Provided information:
== Segment start ==

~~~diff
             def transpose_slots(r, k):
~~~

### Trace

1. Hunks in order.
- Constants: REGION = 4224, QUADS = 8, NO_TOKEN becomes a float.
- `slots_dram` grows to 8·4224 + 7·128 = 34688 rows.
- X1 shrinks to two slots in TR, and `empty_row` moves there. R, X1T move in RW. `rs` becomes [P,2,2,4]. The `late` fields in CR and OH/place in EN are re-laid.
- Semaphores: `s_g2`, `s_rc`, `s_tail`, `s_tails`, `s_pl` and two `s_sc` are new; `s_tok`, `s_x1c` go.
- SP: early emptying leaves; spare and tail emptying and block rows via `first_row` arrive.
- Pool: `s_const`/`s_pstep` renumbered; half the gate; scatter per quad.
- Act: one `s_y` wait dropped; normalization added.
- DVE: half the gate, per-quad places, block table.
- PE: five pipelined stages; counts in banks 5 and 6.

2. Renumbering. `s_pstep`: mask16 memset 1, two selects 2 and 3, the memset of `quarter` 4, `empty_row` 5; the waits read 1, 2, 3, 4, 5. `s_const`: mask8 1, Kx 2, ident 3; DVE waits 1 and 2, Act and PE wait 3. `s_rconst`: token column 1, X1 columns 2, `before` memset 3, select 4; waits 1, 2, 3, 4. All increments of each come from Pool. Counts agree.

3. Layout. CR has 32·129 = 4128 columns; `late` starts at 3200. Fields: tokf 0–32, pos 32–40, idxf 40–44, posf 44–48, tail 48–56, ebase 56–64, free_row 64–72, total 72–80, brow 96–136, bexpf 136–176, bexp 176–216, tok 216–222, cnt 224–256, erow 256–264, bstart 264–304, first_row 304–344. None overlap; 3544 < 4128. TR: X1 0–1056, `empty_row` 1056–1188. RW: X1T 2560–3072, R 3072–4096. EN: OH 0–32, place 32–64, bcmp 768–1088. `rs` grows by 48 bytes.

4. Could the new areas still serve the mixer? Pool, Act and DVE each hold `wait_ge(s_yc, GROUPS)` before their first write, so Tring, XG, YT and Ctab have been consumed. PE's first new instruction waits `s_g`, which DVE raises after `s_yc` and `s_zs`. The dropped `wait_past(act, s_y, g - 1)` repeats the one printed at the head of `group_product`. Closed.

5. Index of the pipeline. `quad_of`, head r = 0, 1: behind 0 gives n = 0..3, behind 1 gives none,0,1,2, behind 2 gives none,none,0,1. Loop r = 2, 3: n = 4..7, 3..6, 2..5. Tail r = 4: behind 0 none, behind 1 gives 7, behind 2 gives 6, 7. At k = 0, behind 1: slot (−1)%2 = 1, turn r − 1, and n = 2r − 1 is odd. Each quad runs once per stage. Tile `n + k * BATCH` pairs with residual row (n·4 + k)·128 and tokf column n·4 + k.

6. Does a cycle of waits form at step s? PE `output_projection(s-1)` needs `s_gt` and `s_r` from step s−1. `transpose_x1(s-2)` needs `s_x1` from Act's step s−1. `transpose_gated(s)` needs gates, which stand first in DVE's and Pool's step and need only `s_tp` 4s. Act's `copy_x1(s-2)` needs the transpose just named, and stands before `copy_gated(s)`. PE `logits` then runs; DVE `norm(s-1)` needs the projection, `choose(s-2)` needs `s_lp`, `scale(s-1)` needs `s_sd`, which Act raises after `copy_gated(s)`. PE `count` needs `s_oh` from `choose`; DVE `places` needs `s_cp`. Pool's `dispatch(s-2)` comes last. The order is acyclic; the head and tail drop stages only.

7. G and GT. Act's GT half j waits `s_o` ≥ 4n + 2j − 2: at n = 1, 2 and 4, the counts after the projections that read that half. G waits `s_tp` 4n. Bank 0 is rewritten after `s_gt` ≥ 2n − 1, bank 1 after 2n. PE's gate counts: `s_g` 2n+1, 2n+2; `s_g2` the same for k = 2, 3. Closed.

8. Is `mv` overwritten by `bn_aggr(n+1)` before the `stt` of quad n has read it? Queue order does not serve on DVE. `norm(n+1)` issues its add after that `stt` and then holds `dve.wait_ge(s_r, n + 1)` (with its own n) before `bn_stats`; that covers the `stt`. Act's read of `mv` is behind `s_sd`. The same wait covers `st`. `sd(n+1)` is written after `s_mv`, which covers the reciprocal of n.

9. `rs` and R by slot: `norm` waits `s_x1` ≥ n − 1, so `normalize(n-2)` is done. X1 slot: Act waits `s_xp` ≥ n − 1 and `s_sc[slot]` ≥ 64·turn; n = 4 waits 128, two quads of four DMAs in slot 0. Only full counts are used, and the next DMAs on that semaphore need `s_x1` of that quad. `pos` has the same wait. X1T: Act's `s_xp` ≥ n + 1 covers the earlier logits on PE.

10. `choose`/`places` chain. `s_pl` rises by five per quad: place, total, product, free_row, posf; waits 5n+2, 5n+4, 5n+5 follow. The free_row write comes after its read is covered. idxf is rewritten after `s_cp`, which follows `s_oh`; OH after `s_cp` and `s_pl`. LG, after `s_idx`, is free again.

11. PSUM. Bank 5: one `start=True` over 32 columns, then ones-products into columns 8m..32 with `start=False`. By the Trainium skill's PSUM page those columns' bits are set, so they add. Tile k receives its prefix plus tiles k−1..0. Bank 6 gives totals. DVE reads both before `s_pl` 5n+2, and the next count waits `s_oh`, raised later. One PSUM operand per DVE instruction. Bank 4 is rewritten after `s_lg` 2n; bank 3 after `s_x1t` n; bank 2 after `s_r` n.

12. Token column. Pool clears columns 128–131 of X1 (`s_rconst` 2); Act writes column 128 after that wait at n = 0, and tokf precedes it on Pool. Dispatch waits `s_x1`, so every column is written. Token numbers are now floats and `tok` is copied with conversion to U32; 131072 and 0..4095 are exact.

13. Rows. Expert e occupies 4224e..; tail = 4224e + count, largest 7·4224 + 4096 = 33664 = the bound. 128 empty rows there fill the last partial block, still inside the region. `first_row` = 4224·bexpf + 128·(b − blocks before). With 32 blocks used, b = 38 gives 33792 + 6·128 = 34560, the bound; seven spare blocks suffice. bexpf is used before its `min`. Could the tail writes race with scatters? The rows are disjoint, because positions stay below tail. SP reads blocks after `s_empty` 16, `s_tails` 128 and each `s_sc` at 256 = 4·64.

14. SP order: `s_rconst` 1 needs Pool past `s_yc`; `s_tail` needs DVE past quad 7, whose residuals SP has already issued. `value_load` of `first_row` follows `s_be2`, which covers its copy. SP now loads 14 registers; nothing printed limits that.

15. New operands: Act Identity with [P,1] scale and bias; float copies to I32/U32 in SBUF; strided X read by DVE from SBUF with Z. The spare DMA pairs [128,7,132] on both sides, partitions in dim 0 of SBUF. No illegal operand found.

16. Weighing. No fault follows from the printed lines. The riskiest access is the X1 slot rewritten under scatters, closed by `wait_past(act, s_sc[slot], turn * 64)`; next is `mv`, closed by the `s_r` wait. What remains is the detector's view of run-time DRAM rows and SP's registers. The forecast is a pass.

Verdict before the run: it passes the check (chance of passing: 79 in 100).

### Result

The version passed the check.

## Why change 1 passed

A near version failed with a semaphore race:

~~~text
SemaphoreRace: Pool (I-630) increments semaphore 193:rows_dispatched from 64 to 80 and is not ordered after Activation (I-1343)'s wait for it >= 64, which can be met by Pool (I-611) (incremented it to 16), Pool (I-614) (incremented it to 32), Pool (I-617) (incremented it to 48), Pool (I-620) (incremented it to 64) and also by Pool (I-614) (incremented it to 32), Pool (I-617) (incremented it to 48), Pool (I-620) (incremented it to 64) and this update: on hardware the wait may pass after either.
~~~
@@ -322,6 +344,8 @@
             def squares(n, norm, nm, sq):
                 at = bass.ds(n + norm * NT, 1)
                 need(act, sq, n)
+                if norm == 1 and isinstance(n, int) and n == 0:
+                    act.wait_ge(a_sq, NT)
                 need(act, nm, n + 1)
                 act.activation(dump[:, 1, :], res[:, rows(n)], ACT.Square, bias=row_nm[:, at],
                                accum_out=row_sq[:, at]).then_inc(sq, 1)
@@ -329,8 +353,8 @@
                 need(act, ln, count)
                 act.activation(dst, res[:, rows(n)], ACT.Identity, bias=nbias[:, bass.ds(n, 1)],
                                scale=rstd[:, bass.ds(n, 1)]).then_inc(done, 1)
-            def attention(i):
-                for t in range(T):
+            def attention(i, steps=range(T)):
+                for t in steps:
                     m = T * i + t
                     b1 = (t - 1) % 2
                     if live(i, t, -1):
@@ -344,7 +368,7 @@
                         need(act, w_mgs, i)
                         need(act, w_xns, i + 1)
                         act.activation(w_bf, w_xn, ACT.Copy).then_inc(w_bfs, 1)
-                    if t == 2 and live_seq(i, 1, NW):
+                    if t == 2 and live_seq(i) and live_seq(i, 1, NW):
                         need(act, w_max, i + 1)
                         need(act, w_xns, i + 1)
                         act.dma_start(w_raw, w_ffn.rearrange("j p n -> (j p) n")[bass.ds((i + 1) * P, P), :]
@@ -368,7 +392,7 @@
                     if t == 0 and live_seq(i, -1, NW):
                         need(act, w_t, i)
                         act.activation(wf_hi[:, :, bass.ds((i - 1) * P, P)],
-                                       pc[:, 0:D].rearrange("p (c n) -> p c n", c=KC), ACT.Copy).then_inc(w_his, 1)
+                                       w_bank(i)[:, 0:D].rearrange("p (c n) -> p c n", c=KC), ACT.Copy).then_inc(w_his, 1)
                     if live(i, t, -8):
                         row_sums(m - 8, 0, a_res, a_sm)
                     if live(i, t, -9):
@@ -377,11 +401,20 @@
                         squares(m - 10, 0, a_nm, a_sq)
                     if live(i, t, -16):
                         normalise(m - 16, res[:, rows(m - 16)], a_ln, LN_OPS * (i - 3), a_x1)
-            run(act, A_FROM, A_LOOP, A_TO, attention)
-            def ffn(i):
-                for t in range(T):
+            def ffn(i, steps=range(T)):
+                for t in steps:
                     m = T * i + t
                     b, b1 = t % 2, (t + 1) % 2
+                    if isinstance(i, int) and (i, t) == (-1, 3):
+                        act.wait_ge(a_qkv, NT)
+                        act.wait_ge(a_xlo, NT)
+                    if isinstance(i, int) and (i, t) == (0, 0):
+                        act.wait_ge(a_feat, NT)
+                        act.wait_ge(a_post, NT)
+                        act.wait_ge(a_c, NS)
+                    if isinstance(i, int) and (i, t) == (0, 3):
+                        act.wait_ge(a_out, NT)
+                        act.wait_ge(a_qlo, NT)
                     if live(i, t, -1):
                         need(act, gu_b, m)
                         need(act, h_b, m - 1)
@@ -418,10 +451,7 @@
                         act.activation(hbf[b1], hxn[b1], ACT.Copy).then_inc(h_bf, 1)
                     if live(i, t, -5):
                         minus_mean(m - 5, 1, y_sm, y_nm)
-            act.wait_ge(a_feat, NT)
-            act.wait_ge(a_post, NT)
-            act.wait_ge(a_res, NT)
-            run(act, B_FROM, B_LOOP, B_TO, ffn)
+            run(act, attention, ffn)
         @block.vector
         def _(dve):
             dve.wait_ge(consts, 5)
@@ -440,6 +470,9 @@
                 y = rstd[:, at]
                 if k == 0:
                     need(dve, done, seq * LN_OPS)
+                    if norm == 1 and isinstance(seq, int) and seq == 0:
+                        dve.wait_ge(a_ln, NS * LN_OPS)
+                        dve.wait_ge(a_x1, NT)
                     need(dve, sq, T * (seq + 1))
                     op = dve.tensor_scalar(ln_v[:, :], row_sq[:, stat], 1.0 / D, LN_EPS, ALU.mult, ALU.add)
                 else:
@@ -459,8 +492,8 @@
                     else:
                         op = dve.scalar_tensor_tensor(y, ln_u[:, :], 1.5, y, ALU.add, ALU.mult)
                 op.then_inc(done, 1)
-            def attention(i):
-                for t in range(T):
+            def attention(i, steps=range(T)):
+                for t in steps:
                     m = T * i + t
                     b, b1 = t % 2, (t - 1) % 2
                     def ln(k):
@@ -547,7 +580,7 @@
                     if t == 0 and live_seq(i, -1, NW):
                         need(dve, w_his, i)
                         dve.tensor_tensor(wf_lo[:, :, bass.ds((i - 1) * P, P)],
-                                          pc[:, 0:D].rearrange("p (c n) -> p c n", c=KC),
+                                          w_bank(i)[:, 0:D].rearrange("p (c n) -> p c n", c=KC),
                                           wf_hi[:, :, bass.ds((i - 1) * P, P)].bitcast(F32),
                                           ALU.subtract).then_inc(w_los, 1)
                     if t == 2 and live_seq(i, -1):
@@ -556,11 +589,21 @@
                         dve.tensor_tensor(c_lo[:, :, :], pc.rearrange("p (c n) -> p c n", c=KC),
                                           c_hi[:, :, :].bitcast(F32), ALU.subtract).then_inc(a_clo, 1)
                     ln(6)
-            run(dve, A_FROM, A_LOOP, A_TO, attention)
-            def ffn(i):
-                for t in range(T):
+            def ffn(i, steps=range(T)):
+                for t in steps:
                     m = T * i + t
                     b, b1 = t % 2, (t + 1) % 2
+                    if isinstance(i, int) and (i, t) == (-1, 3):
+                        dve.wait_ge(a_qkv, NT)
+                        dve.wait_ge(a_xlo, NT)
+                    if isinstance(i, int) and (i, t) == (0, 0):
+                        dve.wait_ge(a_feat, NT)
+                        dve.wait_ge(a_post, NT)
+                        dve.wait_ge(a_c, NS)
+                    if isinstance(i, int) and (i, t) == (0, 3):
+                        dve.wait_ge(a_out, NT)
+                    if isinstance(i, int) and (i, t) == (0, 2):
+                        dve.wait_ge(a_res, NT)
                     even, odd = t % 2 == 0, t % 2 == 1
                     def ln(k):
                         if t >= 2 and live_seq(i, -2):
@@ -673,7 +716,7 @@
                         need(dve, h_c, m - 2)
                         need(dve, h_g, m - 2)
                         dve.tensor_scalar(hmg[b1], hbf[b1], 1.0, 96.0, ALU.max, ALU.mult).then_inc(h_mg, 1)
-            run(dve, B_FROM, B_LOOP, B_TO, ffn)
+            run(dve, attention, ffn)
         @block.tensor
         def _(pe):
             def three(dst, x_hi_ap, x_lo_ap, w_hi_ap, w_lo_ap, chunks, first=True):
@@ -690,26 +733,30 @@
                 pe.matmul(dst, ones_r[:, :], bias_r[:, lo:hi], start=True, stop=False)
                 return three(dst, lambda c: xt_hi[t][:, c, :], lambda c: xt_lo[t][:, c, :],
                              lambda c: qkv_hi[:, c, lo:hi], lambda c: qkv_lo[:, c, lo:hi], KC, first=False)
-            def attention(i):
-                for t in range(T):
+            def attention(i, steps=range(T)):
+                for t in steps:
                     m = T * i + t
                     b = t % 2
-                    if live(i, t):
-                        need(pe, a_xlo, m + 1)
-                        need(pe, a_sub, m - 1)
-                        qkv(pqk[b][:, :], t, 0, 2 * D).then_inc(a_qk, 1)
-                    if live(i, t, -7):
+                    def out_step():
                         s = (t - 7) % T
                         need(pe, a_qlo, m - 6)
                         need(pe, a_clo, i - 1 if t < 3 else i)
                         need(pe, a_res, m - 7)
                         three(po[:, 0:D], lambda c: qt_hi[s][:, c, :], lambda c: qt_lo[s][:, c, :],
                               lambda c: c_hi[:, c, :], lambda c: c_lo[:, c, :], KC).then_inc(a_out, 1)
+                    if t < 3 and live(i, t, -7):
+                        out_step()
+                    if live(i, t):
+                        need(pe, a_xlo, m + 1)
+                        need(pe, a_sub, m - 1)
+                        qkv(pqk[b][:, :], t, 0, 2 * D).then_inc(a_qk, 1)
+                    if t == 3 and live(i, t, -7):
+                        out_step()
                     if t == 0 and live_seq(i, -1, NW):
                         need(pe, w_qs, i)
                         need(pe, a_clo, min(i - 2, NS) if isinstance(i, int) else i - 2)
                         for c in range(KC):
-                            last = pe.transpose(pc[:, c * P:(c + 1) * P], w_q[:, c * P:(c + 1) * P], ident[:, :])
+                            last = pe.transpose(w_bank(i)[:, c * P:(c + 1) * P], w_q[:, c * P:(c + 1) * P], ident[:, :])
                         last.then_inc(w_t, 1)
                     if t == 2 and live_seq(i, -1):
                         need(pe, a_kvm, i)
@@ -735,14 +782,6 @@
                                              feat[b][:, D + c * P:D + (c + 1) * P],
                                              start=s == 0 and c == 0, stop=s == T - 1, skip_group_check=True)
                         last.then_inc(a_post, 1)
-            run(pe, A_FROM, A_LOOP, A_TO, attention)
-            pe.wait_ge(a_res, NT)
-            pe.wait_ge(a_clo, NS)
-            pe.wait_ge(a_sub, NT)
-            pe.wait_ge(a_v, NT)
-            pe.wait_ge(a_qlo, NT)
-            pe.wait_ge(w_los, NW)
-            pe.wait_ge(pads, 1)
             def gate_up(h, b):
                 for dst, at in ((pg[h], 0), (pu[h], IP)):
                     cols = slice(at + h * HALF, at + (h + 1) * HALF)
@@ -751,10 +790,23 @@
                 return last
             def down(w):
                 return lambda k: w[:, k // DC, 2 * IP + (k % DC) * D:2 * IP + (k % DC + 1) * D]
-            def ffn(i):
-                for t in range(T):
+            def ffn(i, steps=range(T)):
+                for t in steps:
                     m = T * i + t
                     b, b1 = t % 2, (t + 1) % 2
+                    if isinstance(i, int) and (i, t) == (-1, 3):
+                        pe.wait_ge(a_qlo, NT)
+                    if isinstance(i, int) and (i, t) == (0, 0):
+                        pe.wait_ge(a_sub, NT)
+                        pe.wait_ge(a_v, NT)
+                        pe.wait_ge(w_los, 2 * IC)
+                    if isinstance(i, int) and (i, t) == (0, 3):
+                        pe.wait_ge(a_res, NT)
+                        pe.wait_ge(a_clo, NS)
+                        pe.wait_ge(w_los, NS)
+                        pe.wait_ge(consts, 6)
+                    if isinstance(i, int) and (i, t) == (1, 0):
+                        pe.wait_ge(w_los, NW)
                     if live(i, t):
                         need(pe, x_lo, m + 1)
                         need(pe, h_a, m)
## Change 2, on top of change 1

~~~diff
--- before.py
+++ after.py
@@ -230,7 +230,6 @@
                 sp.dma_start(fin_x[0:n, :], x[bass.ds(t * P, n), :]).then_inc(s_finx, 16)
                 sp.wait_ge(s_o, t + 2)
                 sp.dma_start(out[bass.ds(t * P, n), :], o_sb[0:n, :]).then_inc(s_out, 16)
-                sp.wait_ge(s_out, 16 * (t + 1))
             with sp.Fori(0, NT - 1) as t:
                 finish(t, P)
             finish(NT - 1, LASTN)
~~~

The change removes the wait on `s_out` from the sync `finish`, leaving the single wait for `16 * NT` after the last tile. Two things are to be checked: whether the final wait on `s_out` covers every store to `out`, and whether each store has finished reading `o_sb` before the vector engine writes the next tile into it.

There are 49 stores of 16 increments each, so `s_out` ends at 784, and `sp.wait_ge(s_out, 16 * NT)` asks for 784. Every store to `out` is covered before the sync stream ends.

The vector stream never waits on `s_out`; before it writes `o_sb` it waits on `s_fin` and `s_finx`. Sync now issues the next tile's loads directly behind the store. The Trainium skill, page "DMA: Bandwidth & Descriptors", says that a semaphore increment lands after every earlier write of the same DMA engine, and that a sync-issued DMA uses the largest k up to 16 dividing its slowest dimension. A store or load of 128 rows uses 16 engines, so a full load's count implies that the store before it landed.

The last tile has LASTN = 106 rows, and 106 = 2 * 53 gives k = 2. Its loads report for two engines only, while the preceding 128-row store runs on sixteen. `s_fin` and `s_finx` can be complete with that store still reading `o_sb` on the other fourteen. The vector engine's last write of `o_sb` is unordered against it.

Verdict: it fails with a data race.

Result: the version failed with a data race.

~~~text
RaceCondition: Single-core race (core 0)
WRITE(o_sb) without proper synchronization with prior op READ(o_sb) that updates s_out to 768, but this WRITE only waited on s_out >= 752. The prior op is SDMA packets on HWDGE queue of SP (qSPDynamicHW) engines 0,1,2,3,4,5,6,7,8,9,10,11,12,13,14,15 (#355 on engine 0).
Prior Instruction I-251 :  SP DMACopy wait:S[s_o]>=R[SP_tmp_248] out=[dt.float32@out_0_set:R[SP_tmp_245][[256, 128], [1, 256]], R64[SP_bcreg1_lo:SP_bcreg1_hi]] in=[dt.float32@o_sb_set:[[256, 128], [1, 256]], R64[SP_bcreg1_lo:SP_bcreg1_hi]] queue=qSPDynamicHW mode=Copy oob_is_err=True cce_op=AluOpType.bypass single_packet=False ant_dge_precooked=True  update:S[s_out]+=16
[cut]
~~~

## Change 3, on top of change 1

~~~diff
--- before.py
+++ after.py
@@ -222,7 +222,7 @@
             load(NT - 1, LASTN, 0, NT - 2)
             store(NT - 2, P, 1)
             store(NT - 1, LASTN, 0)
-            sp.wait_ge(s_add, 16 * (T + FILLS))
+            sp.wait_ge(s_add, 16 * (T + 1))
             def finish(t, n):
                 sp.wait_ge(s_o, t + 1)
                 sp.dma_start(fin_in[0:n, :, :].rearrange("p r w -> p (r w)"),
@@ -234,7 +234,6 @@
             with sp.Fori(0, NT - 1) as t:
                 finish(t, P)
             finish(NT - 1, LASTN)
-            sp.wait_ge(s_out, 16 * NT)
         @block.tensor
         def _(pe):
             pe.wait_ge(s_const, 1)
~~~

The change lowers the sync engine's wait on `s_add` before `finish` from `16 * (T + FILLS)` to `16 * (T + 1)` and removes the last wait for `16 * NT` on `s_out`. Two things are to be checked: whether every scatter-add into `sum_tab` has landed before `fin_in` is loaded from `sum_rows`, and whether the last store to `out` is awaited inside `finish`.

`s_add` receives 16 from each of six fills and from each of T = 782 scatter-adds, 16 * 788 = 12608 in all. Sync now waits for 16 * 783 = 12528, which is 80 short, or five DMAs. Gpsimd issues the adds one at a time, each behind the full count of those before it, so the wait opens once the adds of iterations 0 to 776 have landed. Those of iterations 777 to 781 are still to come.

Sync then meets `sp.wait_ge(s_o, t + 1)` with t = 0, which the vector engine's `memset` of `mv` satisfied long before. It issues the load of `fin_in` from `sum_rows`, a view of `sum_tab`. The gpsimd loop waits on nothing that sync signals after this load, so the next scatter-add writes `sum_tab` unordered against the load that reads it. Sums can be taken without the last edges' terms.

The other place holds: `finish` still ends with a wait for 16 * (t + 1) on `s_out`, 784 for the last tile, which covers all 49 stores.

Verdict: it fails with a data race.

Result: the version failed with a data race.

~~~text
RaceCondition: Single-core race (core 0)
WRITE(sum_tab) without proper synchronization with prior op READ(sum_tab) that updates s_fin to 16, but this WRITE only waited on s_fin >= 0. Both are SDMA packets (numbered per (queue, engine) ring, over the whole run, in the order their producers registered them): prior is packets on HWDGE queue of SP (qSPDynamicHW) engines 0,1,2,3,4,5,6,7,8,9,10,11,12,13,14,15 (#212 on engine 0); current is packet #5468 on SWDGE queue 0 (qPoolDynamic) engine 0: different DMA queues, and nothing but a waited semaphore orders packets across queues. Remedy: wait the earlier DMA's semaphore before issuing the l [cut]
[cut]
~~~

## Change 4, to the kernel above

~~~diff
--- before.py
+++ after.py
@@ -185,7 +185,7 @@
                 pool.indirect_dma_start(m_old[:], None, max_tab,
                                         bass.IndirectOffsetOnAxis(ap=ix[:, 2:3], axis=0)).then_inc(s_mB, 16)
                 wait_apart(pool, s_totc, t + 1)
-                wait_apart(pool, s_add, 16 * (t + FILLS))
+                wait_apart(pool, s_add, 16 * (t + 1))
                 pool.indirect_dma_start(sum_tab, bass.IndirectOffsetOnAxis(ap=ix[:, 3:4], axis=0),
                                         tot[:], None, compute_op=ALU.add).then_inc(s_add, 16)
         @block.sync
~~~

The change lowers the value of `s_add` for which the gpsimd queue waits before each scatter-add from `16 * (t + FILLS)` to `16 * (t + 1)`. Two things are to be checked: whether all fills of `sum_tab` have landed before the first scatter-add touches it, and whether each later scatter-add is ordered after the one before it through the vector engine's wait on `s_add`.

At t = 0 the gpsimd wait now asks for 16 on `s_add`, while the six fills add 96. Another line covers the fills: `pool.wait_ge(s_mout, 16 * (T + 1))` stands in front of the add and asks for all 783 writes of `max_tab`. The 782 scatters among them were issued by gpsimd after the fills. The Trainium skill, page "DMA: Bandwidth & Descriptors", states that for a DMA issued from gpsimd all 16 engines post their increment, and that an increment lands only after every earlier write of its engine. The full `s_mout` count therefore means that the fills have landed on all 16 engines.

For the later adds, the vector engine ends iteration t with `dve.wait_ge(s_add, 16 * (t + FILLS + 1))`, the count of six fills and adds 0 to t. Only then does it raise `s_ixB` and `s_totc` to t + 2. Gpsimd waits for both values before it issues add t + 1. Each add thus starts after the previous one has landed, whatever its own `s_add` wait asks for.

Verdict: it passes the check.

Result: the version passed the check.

== Segment end ==

Copy word for word the stretch of entries above from the line that has "5. Index of" through the line that has "7. G and GT.", both ends included, and nothing outside it.

5. Index of the pipeline. `quad_of`, head r = 0, 1: behind 0 gives n = 0..3, behind 1 gives none,0,1,2, behind 2 gives none,none,0,1. Loop r = 2, 3: n = 4..7, 3..6, 2..5. Tail r = 4: behind 0 none, behind 1 gives 7, behind 2 gives 6, 7. At k = 0, behind 1: slot (−1)%2 = 1, turn r − 1, and n = 2r − 1 is odd. Each quad runs once per stage. Tile `n + k * BATCH` pairs with residual row (n·4 + k)·128 and tokf column n·4 + k.

6. Does a cycle of waits form at step s? PE `output_projection(s-1)` needs `s_gt` and `s_r` from step s−1. `transpose_x1(s-2)` needs `s_x1` from Act's step s−1. `transpose_gated(s)` needs gates, which stand first in DVE's and Pool's step and need only `s_tp` 4s. Act's `copy_x1(s-2)` needs the transpose just named, and stands before `copy_gated(s)`. PE `logits` then runs; DVE `norm(s-1)` needs the projection, `choose(s-2)` needs `s_lp`, `scale(s-1)` needs `s_sd`, which Act raises after `copy_gated(s)`. PE `count` needs `s_oh` from `choose`; DVE `places` needs `s_cp`. Pool's `dispatch(s-2)` comes last. The order is acyclic; the head and tail drop stages only.

7. G and GT. Act's GT half j waits `s_o` ≥ 4n + 2j − 2: at n = 1, 2 and 4, the counts after the projections that read that half. G waits `s_tp` 4n. Bank 0 is rewritten after `s_gt` ≥ 2n − 1, bank 1 after 2n. PE's gate counts: `s_g` 2n+1, 2n+2; `s_g2` the same for k = 2, 3. Closed.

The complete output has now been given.